The Frozen Rabbi: Week 7, Part 4
As she recovers, Jocheved endures terrible dreams
Oscillating between horror and disbelief, Mr. Karp turned again to his son. “You knew all the time he was still around?”
“Uh-huh,” replied Bernie, surprising himself by his utter lack of contrition. “Can I keep him?”
His father exploded: “He’s not a pet!”
Upon which Mrs. Karp, who seldom concerned herself in domestic mat-ters, for once made to advise her husband, “The responsibility might be good for the kid.”
“Who asked you!”
Bernie twisted his head back toward the rabbi in the hope of gaining some show of support, but the old man was already gone. It was three days before he turned up again. In Bernie’s late addenda to the annals of the Boibiczer Prodigy that Grandpa Ruby had detailed in his ledger book, old Eliezer’s absence is referred to as “the three lost days.”

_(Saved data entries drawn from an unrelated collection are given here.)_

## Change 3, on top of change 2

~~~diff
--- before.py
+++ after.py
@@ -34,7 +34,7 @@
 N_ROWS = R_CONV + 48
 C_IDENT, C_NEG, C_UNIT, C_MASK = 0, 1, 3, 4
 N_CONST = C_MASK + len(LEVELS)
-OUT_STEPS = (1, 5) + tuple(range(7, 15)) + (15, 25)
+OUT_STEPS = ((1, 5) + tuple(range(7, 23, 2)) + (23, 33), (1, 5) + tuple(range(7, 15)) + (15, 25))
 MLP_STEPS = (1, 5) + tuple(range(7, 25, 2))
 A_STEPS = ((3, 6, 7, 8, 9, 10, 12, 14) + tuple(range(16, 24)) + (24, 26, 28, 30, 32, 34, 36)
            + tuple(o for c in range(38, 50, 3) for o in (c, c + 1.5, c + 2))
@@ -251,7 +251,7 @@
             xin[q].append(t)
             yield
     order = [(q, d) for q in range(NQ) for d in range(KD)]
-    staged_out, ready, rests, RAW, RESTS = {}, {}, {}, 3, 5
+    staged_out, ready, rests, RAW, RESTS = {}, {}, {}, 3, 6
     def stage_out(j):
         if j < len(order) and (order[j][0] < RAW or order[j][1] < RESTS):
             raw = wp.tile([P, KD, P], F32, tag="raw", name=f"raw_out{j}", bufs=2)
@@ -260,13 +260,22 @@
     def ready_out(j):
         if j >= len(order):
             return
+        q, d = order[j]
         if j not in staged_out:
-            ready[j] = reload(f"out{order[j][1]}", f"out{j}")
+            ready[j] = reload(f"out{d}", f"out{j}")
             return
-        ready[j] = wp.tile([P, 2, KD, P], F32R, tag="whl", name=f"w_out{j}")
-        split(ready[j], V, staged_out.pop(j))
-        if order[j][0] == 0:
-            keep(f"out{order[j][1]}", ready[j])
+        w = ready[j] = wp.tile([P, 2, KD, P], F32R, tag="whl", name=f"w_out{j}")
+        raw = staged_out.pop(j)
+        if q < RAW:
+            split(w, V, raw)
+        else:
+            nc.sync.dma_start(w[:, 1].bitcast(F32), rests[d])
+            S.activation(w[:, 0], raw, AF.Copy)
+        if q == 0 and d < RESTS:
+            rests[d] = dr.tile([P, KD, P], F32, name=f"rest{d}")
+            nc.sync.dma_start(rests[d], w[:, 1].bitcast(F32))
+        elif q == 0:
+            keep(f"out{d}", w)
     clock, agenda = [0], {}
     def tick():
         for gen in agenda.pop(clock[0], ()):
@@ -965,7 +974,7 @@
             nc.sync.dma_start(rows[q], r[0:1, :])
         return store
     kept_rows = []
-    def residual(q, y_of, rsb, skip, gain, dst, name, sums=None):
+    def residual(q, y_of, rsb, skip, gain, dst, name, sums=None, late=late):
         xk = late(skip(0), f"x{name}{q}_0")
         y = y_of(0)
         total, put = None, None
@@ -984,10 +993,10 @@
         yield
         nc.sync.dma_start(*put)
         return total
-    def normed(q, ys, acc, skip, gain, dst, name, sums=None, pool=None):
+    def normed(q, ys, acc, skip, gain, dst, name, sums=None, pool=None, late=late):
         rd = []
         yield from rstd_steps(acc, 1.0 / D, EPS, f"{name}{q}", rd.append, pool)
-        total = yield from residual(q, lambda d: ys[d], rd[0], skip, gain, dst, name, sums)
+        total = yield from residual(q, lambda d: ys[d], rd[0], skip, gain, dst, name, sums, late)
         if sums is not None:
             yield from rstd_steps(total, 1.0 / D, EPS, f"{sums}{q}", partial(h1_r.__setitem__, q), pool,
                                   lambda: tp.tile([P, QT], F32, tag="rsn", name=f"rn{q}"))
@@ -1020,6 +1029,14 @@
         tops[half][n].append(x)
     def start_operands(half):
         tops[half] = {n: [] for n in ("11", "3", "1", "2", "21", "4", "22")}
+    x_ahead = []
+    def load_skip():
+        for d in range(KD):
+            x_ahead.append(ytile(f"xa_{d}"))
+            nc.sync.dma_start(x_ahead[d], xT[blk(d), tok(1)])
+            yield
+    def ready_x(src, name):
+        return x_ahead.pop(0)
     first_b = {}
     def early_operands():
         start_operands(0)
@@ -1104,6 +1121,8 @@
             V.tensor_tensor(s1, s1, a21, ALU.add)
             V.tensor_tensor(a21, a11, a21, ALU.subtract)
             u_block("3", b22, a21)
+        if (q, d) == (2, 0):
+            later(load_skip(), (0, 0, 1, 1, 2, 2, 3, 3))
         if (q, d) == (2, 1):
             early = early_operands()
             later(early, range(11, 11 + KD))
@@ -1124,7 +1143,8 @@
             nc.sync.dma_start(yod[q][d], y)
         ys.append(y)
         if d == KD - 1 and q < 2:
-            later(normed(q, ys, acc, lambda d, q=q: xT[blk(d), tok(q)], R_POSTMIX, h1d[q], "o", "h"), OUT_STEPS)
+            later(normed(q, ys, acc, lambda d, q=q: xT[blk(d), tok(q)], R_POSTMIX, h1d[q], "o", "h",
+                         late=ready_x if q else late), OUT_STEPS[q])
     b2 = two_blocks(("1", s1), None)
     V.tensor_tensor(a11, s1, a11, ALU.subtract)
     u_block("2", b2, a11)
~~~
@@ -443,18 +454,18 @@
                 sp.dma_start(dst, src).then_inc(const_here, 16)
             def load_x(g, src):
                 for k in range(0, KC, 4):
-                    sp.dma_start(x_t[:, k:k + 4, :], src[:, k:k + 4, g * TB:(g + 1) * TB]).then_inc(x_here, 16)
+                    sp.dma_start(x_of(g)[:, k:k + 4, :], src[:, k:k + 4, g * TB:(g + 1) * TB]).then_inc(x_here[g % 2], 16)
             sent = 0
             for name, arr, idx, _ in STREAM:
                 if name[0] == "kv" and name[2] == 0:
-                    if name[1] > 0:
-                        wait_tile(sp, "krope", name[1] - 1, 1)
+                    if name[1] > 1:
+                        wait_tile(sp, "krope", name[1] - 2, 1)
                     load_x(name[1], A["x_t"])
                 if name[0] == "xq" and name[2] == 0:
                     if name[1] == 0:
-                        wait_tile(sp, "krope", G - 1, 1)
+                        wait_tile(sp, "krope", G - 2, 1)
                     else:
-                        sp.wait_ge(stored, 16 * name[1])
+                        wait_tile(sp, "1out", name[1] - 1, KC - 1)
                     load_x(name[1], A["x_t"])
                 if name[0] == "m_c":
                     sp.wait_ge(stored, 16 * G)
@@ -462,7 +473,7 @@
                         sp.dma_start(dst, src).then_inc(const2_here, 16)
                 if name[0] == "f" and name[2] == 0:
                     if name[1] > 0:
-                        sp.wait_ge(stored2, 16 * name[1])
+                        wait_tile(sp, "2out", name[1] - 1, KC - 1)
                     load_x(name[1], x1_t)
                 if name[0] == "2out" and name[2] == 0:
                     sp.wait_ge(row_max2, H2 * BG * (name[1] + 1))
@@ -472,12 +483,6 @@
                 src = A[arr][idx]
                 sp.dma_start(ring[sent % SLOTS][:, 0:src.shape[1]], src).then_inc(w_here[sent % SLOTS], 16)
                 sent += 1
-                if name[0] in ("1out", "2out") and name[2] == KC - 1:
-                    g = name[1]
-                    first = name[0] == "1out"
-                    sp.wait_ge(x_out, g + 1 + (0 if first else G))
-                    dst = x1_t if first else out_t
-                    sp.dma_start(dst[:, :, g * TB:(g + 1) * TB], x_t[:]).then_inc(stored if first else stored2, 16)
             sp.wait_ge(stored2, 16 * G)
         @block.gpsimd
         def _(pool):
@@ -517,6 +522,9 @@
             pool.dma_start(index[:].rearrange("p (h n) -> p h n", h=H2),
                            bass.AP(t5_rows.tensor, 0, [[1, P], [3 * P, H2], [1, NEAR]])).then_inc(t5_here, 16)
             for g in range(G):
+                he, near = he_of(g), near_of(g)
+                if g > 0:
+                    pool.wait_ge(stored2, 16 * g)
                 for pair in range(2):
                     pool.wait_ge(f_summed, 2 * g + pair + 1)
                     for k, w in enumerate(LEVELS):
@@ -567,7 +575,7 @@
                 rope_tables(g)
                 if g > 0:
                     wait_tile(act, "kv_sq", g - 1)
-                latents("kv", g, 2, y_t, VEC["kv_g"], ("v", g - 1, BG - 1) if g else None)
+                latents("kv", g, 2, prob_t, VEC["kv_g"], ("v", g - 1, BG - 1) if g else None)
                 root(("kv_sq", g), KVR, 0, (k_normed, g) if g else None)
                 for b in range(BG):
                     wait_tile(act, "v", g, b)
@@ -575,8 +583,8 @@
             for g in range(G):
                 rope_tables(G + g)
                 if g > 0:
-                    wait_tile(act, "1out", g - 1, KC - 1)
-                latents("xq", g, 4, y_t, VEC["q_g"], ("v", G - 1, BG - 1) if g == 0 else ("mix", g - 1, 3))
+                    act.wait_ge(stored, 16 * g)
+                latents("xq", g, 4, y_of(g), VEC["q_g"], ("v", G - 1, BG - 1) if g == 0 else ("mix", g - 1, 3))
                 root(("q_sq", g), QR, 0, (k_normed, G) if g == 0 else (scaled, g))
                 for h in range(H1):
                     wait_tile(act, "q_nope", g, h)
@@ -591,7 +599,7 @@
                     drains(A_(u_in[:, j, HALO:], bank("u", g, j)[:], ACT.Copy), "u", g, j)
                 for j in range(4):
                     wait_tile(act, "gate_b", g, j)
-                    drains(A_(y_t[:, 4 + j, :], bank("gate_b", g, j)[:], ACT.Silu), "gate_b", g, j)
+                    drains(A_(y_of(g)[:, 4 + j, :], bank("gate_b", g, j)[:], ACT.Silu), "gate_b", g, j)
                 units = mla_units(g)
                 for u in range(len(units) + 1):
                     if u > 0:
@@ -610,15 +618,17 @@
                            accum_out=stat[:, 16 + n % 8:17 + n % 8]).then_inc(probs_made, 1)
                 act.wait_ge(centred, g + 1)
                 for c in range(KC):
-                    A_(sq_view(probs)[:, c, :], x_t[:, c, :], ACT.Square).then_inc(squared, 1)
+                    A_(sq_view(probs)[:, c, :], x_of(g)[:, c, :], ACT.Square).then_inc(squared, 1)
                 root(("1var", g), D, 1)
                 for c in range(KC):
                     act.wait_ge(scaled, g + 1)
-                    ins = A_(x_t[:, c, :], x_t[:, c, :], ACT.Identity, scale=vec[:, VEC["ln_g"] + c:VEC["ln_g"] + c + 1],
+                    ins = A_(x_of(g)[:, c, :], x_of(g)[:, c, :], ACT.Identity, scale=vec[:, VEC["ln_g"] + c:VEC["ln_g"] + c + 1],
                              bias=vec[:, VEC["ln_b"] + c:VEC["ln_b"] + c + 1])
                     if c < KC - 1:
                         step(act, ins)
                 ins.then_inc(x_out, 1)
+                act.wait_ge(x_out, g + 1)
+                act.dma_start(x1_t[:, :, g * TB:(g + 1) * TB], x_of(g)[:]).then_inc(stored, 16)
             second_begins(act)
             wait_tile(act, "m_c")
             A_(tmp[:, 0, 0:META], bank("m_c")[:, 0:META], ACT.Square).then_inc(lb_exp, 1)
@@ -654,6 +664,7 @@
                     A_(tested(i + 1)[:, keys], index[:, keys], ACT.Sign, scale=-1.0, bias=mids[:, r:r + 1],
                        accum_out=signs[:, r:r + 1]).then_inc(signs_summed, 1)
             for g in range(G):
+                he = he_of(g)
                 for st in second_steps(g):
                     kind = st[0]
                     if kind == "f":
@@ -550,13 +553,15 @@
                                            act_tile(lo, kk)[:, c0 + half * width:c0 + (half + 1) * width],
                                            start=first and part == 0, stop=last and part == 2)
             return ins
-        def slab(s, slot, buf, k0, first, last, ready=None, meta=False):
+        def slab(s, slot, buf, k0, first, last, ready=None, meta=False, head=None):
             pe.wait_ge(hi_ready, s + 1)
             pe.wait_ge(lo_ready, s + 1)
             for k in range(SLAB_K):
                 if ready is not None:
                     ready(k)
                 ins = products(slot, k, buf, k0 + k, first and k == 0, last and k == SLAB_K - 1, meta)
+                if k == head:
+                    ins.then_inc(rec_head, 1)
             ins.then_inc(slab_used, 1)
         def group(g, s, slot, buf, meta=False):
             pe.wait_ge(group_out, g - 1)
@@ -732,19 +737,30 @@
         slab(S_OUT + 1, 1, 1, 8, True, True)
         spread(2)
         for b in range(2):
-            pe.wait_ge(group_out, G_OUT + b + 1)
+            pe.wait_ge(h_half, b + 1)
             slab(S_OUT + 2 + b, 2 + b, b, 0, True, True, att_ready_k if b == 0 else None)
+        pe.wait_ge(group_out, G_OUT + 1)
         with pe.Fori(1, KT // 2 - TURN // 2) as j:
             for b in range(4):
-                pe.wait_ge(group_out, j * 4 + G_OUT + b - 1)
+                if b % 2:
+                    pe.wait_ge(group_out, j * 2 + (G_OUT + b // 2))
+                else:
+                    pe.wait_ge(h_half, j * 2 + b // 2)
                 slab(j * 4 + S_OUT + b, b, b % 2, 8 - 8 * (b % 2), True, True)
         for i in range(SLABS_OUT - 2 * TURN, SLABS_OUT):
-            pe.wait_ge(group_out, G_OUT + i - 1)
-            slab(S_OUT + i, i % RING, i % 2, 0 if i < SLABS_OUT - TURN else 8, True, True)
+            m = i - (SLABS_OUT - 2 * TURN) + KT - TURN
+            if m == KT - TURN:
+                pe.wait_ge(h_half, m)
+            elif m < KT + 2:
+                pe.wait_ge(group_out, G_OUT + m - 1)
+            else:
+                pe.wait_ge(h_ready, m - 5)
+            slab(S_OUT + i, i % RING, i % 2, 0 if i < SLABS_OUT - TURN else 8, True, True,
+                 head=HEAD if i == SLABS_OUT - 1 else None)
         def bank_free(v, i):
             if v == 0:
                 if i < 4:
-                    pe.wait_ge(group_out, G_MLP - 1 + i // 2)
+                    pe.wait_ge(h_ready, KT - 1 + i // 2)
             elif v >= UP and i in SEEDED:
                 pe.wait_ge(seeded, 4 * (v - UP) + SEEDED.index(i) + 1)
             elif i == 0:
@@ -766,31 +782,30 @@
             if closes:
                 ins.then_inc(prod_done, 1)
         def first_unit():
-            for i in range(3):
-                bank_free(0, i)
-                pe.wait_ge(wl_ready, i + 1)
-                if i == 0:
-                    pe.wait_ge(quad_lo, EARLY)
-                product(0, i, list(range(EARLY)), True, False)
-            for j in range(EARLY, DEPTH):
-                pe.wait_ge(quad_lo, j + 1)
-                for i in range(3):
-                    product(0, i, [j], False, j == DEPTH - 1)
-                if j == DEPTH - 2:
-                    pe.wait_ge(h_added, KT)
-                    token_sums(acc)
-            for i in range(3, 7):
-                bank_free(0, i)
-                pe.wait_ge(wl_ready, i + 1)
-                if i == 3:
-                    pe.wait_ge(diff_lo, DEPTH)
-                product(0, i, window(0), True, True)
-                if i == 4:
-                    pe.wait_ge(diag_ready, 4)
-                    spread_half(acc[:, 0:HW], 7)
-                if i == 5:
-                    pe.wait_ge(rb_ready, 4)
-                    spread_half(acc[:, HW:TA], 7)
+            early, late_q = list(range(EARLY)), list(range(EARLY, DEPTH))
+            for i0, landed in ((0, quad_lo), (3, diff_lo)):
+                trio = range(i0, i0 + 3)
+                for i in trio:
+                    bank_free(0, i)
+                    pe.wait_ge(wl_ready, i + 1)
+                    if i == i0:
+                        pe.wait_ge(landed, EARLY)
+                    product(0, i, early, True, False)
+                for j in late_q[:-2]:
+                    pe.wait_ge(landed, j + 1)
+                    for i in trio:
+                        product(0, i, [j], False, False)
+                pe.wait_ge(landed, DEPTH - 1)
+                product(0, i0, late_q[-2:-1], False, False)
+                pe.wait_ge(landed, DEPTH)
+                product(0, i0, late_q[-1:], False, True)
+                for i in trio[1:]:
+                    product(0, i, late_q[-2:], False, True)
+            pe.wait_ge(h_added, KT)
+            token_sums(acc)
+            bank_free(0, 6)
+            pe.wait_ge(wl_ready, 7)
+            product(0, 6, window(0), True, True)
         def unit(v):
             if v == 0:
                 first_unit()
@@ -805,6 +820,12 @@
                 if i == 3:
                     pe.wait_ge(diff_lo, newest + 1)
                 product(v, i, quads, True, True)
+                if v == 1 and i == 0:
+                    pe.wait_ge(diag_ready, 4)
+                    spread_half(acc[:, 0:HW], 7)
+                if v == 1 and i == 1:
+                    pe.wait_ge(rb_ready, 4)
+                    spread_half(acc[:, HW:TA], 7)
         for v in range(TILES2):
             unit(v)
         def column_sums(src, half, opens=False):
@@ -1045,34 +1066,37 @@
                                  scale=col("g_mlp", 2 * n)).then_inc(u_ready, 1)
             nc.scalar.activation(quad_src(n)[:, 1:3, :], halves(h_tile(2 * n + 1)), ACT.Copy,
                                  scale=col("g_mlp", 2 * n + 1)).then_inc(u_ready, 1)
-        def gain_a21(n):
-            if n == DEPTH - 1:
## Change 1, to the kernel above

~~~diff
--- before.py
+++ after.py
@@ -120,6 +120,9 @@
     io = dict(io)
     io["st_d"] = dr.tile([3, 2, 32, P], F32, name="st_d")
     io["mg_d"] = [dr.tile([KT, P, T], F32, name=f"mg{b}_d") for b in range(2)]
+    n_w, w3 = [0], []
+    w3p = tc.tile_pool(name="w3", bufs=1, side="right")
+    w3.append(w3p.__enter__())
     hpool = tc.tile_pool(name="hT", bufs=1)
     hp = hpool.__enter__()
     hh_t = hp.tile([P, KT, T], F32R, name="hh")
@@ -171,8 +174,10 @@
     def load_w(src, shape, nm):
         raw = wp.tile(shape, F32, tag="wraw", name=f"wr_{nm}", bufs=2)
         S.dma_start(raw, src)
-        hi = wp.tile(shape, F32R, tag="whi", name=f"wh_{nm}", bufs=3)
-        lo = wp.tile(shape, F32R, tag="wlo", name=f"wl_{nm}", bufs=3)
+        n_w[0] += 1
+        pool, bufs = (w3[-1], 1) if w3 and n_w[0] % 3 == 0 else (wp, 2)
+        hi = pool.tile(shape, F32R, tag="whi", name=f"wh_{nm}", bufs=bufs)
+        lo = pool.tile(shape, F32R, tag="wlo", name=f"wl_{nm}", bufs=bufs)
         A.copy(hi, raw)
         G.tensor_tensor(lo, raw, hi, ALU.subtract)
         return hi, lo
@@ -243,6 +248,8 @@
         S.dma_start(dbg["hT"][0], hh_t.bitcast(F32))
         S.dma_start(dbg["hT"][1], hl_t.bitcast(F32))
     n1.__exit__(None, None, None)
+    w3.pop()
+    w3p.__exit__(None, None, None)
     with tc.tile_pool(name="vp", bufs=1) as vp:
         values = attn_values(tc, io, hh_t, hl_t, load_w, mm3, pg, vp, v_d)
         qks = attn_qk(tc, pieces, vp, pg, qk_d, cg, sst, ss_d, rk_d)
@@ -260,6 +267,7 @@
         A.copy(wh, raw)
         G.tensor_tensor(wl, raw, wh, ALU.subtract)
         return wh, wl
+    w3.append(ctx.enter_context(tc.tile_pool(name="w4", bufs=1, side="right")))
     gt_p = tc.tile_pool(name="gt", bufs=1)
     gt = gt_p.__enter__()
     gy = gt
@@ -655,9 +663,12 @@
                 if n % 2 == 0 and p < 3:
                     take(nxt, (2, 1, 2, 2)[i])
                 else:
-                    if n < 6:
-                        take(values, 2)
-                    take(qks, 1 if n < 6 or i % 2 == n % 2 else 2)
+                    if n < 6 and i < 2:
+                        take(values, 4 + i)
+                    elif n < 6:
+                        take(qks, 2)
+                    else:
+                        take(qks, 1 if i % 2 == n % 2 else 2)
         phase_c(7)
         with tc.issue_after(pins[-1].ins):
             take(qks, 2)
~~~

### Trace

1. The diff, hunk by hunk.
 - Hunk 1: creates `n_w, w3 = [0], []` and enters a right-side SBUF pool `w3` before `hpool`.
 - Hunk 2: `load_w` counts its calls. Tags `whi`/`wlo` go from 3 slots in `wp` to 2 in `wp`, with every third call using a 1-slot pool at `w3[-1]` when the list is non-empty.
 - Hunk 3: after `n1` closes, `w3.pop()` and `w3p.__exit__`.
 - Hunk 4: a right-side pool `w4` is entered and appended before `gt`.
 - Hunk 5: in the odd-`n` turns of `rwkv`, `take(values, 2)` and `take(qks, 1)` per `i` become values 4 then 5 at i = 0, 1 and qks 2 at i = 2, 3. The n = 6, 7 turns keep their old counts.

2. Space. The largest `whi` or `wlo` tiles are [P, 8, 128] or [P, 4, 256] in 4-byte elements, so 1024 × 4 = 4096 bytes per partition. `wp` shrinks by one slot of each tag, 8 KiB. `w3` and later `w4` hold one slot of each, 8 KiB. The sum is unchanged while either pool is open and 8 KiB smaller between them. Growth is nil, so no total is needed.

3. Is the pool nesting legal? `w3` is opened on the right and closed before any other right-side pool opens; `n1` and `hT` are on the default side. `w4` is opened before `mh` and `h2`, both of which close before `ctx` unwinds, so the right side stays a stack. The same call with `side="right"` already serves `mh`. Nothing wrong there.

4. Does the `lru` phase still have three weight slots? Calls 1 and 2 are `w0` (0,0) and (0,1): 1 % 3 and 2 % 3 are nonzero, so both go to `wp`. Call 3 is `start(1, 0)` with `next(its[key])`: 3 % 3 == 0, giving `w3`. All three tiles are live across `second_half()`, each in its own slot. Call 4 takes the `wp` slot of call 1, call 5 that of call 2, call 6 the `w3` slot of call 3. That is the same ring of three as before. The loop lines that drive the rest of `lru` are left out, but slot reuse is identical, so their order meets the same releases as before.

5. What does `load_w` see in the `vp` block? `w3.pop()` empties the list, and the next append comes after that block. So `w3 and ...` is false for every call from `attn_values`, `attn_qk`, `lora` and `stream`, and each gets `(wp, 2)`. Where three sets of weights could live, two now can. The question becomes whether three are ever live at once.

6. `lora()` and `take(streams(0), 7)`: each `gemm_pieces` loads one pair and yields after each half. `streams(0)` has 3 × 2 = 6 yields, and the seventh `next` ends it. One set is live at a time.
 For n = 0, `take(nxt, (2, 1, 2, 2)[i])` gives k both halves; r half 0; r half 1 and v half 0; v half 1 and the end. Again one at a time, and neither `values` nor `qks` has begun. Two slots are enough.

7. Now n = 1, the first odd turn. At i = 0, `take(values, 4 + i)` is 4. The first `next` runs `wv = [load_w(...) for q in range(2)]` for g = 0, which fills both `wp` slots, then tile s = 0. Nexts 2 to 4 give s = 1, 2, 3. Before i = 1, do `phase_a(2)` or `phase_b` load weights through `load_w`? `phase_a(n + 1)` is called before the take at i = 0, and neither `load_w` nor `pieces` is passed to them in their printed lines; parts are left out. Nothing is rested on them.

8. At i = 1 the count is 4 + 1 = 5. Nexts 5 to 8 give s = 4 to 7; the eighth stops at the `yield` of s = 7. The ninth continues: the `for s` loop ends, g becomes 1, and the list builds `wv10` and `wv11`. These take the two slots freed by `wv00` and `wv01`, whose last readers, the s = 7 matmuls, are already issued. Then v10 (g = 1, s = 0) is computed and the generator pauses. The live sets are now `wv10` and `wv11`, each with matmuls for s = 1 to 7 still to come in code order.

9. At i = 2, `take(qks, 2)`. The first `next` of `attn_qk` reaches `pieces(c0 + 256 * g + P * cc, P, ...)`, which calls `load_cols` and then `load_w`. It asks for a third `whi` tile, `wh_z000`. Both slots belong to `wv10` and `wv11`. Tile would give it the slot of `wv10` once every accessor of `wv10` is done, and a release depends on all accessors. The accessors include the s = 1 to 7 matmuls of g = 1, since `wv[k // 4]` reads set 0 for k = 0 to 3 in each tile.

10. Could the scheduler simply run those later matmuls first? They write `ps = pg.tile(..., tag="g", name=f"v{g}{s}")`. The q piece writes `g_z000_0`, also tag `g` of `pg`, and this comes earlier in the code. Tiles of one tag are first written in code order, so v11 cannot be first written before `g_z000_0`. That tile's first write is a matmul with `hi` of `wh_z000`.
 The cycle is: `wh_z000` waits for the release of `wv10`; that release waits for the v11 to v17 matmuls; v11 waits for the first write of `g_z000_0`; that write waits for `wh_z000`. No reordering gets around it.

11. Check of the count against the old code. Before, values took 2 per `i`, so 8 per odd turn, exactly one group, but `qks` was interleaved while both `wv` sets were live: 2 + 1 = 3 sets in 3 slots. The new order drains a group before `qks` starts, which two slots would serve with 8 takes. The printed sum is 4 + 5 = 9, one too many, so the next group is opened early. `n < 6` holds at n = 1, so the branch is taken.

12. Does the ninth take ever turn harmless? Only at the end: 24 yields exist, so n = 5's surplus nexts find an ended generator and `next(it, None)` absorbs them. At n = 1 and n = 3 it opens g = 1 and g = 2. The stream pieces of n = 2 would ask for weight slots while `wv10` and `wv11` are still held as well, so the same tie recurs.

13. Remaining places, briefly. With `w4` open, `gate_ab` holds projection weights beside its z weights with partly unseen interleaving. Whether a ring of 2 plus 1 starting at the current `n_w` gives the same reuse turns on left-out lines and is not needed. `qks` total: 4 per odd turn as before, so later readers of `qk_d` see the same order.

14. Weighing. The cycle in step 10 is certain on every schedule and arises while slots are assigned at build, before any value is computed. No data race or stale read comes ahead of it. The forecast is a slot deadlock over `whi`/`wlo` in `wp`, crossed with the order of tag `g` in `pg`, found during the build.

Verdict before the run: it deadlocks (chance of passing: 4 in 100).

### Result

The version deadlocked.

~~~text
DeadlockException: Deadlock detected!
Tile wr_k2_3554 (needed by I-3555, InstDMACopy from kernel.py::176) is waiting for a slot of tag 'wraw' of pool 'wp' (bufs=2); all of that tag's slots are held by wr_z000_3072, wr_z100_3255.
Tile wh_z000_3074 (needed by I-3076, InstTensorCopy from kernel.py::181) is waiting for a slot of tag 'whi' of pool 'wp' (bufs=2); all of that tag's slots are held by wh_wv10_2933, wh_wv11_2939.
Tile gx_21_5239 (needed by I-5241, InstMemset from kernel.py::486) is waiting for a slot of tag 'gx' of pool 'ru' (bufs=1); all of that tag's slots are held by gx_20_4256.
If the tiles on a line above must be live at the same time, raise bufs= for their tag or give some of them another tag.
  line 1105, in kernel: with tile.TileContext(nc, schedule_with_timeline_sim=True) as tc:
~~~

Jocheved awoke on her woven-rope cot after a terrible dream. In the dream she had been in a strange house full of unfamiliar women and men—the women mostly stationary in loose kimonos and wrappers, lounging on moth-eaten divans in an ill-lit parlor, while the men came and went, came and went; though what their purpose was in the house she wasn’t sure. Her father had figured in the dream in a frightful fashion, bursting with an unwonted fury into the parlor where she reclined. The years of sitting vigil in the icehouse and patrolling its frozen merchandise had replaced the marrow of Salo’s bones with rime, leaving his joints stiff and his back as curved as a shepherd’s crook. But in the dream he charged like a bull into the parlor, wielding a crowbar of the type used to pry apart ice cakes, which he swung at the head of a man who was pawing a disheveled Jocheved. Other men assaulted her papa, bloodying him with dirks and blows, since, having dropped the bar in order to lift his daughter, he was now defenseless. In fact, he seemed almost to welcome the knife blades, turning this way and that to receive them, protecting the girl from injury in an improvised waltz. This vision of her papa shielding her as the blood jetted from his wounds seared Jocheved’s brain like a signet in hot wax, the wax losing the vision’s imprint as it seeped into her breast and bowels. She was aware of her lantern-jawed mother hovering over her in their cellar flat, bathing her forehead with a compress and babbling complaints, but this did not seem to be part of the dream. She was also aware of the half-drawn patchwork curtain and beyond it the featherbed, a deflated cloud in its enameled iron frame, on top of which lay the naked body of her father. His ivory-white limbs were chevroned with gashes the size of open mouths, which a gathering of dour men endeavored to stitch closed, swabbing him with sponges dipped in brine. Jocheved thought it curious how her father’s lacerated body had been transported out of a dream and into the cellar crowded with milk churns in cobweb skirts; then having observed as much, she groaned aloud and sought the deeper, dreamless depths of sleep.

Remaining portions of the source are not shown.